Olhamos por cima do muro e não vemos nada demais e nem ninguém jogado no chão, somente os moradores da rua que se juntam nas portas de suas casas sem entender patavinas do que acontecia. Há uns lamentos vindos da direção da esquina mais próxima de minha casa. Imagino que alguém atirou em algum estudante do CPDAC, outro colégio grande, cujo muro fica em frente à minha rua.


_Oh meu Deus! Os gritos vêm dali! Pelo jeito foi bem pertinho daqui! Vai alguém olhar o que é pelo amor de Deus PORQUE DEVE ESTAR MORRENDO!!!


_ MÃÃÃÃÃÃÃÃE!!! JÁ CHEGA! DEIXA DE ESCÂNDALO!!! ISSO NÃO VAI AJUDAR EM NADA!!! – eu já tava deixando o medo e a curiosidade dar lugar a ira! Minha mãe tem essa mania! Ela fica chamando atenção do acontecido de forma exagerada.


Um casal em uma moto que vinha de onde eu imaginava ter ocorrido os tiros, pára em frente a minha rua. Outras pessoas que caminhavam na calçada do CPDAC também param e concluo que o fato não aconteceu na rua.


O dono do IENSC – uma escola particular que tem quase em frente à minha casa – aparece no portão falando ao celular. Uma das vizinhas, dona Zuleide, vai até o IENSC e emburaca. Sai de lá aos prantos e gritos, dizendo que uma moça foi atingida e que está deitada nos braços de uma mulher, sangrando muito.


Dona Zuleide tem um ataque histérico e com isso, minha mãe se cala, corre até a casa da vizinha, lhe faz uma garapa de açúcar.


_ O QUE FOI DONA ZULEIDE? O QUE FOI? A SENHORA VIU? TÁ LÁ NO IENSC É? – pergunta minha mãe, agora já tomada por uma curiosidade quase doentia. – Vai ali Roberta Vanessa!
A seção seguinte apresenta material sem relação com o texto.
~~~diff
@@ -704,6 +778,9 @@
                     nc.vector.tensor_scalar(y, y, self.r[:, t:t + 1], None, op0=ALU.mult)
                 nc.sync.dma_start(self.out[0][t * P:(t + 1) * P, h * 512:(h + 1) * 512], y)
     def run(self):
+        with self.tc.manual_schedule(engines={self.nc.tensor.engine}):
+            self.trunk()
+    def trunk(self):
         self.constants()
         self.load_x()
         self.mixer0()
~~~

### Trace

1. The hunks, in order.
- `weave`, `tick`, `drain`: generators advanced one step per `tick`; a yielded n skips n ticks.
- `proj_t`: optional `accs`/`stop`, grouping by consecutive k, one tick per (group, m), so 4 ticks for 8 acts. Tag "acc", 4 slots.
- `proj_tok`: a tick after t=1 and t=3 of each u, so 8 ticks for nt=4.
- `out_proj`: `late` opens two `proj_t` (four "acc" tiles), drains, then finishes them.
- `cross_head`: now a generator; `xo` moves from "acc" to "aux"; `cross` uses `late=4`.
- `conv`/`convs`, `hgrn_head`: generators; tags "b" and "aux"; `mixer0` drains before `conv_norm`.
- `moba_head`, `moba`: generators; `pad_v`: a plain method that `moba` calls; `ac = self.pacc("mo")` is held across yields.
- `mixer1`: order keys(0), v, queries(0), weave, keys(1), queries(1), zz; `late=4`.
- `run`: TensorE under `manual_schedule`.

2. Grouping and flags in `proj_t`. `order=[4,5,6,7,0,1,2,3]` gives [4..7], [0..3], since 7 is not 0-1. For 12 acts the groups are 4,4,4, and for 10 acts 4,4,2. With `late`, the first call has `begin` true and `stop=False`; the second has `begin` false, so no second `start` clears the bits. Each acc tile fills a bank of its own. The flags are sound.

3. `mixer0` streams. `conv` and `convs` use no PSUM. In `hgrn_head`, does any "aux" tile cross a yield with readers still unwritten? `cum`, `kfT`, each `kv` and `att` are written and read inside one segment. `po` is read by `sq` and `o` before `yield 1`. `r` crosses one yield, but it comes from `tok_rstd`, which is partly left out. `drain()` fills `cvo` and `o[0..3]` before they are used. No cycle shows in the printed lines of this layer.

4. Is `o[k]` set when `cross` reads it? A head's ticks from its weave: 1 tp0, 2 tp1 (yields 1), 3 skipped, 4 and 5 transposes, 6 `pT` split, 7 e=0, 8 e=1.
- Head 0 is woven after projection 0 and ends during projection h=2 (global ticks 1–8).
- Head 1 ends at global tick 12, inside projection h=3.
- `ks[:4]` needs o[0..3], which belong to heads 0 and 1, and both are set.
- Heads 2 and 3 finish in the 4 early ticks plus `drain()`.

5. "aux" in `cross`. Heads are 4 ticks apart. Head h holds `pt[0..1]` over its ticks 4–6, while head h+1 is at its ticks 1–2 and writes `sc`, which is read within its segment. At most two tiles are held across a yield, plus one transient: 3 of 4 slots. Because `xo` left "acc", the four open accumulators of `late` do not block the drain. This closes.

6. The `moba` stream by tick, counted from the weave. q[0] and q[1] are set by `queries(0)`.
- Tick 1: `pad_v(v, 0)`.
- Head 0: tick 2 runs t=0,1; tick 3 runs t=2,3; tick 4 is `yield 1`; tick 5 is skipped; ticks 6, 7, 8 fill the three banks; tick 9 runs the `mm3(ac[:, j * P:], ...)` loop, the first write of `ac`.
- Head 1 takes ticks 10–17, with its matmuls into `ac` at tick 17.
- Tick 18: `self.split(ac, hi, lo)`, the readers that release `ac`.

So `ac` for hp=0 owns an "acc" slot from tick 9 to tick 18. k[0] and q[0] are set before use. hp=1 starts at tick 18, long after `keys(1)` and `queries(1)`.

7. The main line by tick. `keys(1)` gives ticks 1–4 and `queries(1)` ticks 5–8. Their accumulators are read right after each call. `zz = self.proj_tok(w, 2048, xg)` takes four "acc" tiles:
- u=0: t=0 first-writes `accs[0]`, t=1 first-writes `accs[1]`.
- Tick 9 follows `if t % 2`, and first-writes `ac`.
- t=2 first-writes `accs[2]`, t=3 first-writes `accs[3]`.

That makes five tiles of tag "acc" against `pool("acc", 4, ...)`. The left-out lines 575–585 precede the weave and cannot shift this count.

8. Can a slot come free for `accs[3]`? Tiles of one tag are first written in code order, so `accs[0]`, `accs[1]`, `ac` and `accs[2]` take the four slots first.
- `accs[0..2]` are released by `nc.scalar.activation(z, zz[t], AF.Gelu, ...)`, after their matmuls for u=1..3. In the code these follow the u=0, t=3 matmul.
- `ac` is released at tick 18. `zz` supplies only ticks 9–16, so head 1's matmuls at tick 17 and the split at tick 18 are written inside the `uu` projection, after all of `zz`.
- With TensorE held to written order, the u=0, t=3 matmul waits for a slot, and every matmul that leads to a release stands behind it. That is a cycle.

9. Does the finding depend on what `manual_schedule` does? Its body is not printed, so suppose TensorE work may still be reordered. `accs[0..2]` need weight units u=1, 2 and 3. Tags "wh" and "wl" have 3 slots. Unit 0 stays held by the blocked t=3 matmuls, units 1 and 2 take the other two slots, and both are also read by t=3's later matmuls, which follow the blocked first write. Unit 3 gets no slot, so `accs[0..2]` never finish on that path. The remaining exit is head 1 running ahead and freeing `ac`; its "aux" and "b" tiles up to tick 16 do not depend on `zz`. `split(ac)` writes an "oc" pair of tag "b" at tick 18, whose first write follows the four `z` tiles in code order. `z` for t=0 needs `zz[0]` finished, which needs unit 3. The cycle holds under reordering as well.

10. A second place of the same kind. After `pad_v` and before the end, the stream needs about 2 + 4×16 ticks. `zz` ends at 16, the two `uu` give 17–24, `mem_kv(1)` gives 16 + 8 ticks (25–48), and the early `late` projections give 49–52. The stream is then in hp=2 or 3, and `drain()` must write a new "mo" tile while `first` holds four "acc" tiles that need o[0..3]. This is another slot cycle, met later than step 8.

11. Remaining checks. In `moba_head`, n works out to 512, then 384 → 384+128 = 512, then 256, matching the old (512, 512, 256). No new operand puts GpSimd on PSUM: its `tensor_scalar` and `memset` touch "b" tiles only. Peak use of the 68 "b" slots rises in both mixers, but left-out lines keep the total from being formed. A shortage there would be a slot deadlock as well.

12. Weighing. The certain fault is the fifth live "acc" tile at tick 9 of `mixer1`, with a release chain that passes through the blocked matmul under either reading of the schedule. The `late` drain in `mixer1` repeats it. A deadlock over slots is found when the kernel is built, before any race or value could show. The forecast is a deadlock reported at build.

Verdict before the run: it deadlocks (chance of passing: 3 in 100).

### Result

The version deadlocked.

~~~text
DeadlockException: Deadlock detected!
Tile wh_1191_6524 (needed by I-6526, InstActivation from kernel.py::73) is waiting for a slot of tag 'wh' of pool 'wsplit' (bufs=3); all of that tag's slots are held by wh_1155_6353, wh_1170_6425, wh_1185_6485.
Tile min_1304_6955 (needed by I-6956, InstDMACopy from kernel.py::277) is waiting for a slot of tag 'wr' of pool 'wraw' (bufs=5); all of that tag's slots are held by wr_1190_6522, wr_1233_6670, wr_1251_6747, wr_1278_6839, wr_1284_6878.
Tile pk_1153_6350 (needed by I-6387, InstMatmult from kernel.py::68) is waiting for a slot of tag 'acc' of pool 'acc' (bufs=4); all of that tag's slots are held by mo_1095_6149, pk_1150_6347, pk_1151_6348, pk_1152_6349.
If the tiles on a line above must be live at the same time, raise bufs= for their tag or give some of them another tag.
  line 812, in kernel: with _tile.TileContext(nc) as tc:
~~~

Vai dizer a teu pai pra comprar cigarro pra dar um dona Zuleide que num instante ela se acalma. – e dizendo isso,minha mãe parte pra calçada do IENSC, para tentar ver a vítima. Meu pai fica logo irado:


_ MAS O QUE É QUE TUA MÃE FOI VER ALI??? MANDA ELA VOLTAR, MANDA! ELA QUER DAR DEPOIMENTO, É? – e sai resmungando em direção à banca de jornal.


Resumindo a história, o que soubemos foi que a moça foi atingida pelo ex-marido. Ele teria se aproximado e começado a atirar. A moça não estava só. Sua irmã a acompanhava. E dizem alguns, que o acusado queria atirar pra matar mesmo, tanto que antes de fazer um dos disparos, havia posto o revólver na cabeça da vítima, porém, a irmã da moça partiu pra cima, empurrou o braço do cara e este acabou atirando pro alto. Nisso, já haviam chamado a atenção dos funcionários do IENSC e o acusado partiu numa moto.


A moça foi levada pelo SAMU e, a meu ver, passava bem. Afinal, a vista ter quase perdido a vida numa rua deserta em plena três horas da tarde de uma quarta-feira, um tiro no braço, é... só um tiro no braço.